Open LLH-Harward opened 5 months ago
Could you provide more details/clues about why the HF version (L-640) of YOLO-World is better than the GitHub version (X-1280)? BTW, the HuggingFace demo only uses L-640
.
Thank you for your response. I apologize if I wasn't clear earlier. I meant to point out that on Hugging Face, the models with a 1280 input seem to be more effective at detecting small objects. While Roboflow Inference and Supervision does support video processing, it currently only offers basic models like v2-l, v2-x, and lacks access to other 1280 models. Could you kindly inform me if there's a method to directly use custom weights (for instance, those obtained from training) for video inference?
Sure, I saw many requests for inferencing with videos and I'll increase the priority of it. And I'll notify you if I make it, not too long.
Thank you so much.
Hi @LLH-Harward, the latest update has supported video inference. Please check demo/video_demo.py
.
Thank you so much!
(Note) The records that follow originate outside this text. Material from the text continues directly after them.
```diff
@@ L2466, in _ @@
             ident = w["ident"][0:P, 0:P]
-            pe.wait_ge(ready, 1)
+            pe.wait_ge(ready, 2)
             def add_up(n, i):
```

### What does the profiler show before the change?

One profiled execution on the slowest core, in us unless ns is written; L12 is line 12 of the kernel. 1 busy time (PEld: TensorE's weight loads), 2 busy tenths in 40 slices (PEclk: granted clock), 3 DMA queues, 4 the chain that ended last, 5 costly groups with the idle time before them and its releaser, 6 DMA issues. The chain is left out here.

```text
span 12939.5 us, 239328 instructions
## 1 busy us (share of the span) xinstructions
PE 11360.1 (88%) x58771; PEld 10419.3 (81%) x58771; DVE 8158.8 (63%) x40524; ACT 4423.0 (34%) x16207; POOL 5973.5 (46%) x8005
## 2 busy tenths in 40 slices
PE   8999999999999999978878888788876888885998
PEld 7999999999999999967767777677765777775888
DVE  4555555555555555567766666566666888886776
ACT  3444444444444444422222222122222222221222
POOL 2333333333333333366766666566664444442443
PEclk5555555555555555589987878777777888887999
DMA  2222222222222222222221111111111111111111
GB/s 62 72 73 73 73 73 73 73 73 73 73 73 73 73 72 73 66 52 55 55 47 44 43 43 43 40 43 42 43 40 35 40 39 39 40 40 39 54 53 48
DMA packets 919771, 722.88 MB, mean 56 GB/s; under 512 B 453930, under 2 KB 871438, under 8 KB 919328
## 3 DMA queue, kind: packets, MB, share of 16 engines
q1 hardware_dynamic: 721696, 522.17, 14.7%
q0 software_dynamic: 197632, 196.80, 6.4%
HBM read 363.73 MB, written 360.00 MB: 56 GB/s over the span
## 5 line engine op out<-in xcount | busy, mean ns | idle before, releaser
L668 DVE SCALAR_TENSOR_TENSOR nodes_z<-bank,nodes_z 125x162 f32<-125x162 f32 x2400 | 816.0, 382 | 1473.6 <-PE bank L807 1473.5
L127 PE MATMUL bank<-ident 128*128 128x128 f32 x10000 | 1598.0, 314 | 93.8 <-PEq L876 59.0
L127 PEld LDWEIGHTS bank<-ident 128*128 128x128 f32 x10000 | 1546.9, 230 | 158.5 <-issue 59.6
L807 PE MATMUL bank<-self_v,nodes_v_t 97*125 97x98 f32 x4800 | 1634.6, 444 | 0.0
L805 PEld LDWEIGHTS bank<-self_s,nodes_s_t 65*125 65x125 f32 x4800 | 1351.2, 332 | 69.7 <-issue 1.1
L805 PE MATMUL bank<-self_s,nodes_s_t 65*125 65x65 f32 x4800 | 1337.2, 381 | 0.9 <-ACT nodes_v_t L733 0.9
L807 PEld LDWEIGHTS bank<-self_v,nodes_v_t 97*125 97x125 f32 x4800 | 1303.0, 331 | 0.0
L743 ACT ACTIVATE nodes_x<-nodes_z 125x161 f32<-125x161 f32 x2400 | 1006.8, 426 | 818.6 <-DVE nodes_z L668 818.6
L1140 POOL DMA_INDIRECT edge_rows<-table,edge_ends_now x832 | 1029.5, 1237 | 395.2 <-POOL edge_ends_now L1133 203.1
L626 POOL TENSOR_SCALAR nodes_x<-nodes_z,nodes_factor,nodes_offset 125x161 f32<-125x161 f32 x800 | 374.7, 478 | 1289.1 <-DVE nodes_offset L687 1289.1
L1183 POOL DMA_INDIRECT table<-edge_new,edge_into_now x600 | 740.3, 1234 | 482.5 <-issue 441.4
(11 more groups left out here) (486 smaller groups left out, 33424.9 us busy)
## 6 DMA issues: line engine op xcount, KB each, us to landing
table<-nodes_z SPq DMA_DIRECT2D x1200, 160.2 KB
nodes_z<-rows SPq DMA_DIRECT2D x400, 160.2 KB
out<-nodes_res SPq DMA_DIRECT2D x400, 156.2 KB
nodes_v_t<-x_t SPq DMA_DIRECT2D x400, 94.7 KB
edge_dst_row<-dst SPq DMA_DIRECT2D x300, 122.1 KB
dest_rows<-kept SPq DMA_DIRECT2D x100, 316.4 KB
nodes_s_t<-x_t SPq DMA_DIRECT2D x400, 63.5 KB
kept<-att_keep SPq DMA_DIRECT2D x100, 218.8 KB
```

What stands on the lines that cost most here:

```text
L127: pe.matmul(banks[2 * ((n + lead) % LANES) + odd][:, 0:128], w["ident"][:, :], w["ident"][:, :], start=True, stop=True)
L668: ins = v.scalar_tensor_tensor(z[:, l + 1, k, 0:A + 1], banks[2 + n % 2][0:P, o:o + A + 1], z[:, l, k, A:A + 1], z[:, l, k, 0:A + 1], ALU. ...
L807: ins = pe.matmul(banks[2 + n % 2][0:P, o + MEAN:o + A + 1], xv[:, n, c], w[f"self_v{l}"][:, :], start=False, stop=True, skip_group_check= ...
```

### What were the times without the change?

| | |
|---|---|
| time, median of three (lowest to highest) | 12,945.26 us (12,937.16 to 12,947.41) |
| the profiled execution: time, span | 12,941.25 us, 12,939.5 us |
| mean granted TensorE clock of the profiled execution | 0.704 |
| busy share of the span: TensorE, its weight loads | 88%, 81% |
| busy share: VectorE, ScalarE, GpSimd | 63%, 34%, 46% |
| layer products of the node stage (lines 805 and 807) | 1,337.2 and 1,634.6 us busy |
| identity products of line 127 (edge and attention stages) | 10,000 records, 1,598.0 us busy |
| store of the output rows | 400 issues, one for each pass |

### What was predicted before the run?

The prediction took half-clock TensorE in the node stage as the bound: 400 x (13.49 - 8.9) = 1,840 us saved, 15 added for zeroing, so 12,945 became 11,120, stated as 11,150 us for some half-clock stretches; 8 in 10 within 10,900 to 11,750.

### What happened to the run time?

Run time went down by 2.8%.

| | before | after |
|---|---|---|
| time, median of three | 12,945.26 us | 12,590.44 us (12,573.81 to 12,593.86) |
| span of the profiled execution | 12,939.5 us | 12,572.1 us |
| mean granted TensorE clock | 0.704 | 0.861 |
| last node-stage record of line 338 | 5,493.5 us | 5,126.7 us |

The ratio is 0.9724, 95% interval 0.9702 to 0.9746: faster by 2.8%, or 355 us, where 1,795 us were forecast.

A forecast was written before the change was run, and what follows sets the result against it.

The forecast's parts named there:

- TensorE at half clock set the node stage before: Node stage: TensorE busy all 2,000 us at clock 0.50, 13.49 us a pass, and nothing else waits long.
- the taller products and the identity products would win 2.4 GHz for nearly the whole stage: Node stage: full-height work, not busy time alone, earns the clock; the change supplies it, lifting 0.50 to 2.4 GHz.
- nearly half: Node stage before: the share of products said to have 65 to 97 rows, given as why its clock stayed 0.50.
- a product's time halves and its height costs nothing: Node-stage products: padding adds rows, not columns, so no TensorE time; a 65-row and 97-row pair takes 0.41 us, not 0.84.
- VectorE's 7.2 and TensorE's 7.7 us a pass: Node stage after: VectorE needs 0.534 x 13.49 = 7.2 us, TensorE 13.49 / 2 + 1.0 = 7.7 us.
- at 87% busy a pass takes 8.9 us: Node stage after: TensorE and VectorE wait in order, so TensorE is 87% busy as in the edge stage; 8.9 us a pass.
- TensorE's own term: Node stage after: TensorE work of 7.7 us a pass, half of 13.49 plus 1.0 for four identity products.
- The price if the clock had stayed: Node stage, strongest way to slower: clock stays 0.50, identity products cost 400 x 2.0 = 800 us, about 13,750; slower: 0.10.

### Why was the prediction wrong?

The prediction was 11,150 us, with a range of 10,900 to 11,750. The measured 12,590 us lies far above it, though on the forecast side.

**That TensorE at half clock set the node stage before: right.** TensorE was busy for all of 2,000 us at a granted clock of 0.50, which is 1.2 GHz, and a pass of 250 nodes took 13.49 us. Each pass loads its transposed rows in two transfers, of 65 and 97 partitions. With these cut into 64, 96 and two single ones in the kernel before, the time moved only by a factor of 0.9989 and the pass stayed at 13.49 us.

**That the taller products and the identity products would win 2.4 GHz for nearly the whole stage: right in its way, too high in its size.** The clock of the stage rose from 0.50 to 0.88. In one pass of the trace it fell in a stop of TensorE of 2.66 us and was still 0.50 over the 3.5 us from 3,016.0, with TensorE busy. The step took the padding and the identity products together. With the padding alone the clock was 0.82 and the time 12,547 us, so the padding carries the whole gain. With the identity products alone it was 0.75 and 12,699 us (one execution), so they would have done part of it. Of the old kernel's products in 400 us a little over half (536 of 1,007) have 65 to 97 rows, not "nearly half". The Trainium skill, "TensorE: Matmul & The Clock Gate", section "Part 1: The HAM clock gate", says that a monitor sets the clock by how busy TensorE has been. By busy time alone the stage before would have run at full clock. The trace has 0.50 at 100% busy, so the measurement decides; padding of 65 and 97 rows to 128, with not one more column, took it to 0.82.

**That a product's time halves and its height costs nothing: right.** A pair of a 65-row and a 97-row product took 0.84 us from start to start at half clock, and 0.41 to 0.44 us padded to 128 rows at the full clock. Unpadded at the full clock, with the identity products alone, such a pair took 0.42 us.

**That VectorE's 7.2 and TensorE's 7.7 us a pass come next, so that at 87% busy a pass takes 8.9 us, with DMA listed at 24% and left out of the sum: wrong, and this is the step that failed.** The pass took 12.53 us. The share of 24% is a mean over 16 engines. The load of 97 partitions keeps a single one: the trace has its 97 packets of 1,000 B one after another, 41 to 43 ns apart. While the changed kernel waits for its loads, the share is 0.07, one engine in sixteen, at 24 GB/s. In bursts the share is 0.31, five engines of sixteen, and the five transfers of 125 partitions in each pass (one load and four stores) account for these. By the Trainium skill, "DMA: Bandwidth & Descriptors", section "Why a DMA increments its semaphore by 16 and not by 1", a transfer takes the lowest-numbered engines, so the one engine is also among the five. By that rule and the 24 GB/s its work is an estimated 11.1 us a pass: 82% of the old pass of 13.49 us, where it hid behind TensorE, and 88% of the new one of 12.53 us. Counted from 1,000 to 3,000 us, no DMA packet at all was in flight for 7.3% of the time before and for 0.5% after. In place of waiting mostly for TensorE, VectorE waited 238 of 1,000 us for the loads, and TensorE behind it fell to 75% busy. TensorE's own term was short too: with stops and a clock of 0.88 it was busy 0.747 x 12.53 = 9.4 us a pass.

I'll try it later.
hello,When I used video_demo.py for inference, the following error occurred, showing that there is no "data/coco/lvis/lvis_v1_minival_inserted_image_name.json" I found the relevant content in the model's configuration file "yolo_world_v2_x_vlpan_bn_2e-3_100e_4x8gpus_obj365v1_goldg_train_1280ft_lvis_minival.py". How to solve this problem? Can you give relevant guidance? Related configuration: torch+cu118==2.1.1 torchvision+cu118==0.16.1 mmcv==2.0.0rc4 mmdet==3.0.0 mmengine==0.10.3 mmyolo==0.6.0
BUG: inputs: python video_demo.py D:\YOLO-World-master\configs\pretrain\yolo_world_v2_x_vlpan_bn_2e-3_100e_4x8gpus_obj365v1_goldg_train_1280ft_lvis_minival.py D:\YOLO-World-master\pretrained_weights\ yolo_world_v2_x_obj365v1_goldg_cc3mlite_pretrain_1280ft-14996a36.pth D:\YOLO-World-master\result.mp4 "people,laptop,book,bottle,pen,phone" --out out111
bin C:\Users\714\AppData\Roaming\Python\Python39\site-packages\bitsandbytes\libbitsandbytes_cuda118.dll
Loads checkpoint by local backend from path: D:\YOLO-World-master\pretrained_weights\yolo_world_v2_x_obj365v1_goldg_cc3mlite_pretrain_1280ft-14996a36.pth
Traceback (most recent call last):
File "D:\YOLO-World-master\demo\video_demo.py", line 109, in
New developments: After I completed the json file and its path required in the configuration file "yolo_world_v2_x_vlpan_bn_2e-3_100e_4x8gpus_obj365v1_goldg_train_1280ft_lvis_minival.py", and modified for frame in track_iter_progress(video_reader): in video_demo.py to for frame in video_reader:, the code can now run normally and produce results.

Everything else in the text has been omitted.